Monasterio de Gandzasar
A la mañana siguiente desandamos camino hasta Shushi, una de las zonas más azotadas por la guerra. Mientras callejeamos entre edificios bombardeados por el fuego de los tanques y morteros y con regueros del fuego de las ametralladoras de hace 25 años, una mujer nos observa desde la ventana de un edificio reventado. Instantes después, esta mujer, Erenora, nos invita a subir a su casa a tomar el té. La caja de las escaleras recuerda a cualquier película de guerra, con agujeros en las paredes y ningún resto del suelo original.
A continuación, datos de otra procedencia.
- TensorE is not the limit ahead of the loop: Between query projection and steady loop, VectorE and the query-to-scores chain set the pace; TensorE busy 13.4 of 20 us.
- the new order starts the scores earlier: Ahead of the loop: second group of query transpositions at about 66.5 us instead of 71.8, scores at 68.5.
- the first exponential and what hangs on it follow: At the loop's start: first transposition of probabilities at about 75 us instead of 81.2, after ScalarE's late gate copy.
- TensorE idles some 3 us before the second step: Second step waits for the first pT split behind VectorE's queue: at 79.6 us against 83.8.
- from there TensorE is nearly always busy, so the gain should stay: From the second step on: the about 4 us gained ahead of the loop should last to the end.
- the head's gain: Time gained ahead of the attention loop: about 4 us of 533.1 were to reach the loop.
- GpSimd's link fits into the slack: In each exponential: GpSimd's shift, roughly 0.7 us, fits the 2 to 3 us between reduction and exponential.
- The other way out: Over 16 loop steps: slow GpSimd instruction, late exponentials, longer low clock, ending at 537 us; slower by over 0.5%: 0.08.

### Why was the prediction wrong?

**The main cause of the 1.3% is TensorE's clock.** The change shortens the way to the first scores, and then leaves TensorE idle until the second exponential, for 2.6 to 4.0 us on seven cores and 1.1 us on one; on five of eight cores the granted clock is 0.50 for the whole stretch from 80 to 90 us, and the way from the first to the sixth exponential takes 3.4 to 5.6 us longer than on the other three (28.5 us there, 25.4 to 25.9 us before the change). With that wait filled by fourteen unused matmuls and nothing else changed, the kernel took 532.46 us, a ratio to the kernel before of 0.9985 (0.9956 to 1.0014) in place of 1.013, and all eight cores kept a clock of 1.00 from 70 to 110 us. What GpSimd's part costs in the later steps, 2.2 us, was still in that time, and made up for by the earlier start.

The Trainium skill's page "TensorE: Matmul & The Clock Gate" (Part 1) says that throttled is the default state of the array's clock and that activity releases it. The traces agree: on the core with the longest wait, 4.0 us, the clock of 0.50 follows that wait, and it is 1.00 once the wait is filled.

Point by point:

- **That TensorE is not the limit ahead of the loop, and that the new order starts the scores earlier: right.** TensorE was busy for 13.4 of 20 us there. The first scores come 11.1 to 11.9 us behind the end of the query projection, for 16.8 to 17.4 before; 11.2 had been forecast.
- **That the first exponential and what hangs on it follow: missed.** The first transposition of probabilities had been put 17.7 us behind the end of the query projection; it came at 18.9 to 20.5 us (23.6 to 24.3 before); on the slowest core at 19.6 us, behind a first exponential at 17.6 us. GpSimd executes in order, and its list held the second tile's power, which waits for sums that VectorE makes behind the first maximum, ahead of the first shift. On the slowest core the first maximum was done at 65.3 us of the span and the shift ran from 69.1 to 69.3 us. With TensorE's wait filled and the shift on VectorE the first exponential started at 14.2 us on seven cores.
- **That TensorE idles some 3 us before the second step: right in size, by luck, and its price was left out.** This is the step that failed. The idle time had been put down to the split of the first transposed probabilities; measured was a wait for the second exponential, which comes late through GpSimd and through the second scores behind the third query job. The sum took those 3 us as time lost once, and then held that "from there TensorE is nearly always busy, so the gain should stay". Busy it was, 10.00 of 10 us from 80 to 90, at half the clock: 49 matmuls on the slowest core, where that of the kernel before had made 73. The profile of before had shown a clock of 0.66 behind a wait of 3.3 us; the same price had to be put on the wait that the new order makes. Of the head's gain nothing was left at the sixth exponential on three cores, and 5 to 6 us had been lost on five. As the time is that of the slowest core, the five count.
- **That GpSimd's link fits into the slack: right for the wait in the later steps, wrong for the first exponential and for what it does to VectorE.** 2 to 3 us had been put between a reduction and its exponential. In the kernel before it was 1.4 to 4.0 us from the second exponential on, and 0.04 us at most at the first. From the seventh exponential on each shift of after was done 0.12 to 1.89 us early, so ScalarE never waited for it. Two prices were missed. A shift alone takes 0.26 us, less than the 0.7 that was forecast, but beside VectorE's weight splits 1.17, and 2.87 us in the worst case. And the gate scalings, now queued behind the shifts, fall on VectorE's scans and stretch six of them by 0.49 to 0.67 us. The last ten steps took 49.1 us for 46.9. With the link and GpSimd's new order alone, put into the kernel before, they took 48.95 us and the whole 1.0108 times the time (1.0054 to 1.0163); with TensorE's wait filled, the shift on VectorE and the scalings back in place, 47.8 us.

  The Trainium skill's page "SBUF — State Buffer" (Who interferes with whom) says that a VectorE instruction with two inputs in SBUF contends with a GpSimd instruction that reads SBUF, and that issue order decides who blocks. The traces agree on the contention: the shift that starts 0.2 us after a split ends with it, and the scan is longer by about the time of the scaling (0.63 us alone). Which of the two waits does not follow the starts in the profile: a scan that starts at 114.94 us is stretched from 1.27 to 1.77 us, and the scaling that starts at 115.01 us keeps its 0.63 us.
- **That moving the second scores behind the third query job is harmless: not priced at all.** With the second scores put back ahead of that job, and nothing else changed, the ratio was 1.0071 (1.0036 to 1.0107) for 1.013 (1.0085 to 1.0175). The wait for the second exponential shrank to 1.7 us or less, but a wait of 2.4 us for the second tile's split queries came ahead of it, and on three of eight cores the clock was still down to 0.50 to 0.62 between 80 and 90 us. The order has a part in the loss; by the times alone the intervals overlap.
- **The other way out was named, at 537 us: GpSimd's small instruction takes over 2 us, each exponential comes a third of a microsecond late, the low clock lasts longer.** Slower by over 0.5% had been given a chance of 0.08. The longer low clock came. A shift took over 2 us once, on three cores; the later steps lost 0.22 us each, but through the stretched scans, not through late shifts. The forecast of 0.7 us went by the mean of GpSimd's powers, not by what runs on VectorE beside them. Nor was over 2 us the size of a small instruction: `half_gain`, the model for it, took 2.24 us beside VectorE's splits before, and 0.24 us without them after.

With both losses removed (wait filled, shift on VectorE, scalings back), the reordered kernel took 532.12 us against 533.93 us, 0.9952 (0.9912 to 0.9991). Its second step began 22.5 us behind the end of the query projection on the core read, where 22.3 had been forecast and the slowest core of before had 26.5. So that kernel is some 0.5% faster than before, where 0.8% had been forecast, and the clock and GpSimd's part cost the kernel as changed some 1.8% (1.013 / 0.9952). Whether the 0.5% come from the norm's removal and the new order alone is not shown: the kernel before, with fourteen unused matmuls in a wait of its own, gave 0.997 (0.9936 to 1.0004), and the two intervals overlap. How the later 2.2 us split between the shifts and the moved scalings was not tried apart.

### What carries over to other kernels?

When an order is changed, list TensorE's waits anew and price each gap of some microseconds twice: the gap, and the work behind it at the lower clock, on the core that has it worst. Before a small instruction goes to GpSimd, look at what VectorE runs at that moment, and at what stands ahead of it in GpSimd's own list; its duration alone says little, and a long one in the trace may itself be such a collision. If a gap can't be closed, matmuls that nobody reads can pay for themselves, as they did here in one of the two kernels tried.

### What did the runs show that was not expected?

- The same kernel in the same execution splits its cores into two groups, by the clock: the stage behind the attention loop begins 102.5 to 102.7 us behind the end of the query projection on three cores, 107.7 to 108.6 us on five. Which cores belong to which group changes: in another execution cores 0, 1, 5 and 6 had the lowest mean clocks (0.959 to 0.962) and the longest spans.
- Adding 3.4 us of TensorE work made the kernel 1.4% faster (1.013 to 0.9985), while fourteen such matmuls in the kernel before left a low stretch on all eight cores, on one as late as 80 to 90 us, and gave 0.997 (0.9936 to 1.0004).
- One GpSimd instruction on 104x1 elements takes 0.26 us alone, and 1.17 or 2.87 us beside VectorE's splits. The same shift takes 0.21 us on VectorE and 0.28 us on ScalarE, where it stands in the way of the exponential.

Las ventanas del edificio son plásticos de invernadero clavados con puntas. Resulta muy excitante y a la vez muy triste ir mirando cada rincón del lugar, mucho más cuando nos abre la puerta de su apartamento. El salón y una habitación han sido rehabilitados, mientras que la cocina y el baño conservan un estado decadente que podría servir como escenario para cualquier película de francotiradores. Con nuestro nulo nivel de ruso y su nulo nivel de inglés, acabamos manteniendo una conversación en la que nos enteramos de que su marido falleció en la guerra. Una pregunta que es mejor no hacer cuando se visitan estos escenarios. Tras el té nos acompaña a recorrer otros lugares del pueblo, donde todo parece indicar que se hizo una gran limpieza étnica de musulmanes ya que el barrio musulmán en su conjunto fue destruido y abandonado. Resulta, cuanto menos curioso, que estén reconstruyendo en la actualidad sus mezquitas de hace varios siglos como atractivo turístico del lugar.

Con Erenora en su casa de Shushi

Intentando pasar página a la guerra

Edificios destruidos en la guerra
Desde Sushi salimos a la carretera principal para hacer autostop, donde el único vehículo que pasa en media hora sigue de largo. Volvemos la cabeza y nos damos cuenta de que está echando marcha atrás para llevarnos hasta la frontera armenia. Cuando nos despedimos del conductor, al darme la mano me la aprieta con un par de billetes de dinero. Así nos despedimos de este lugar tan extraño, que es Artsaj, un país que para nosotros ahora sí que existe en los mapas.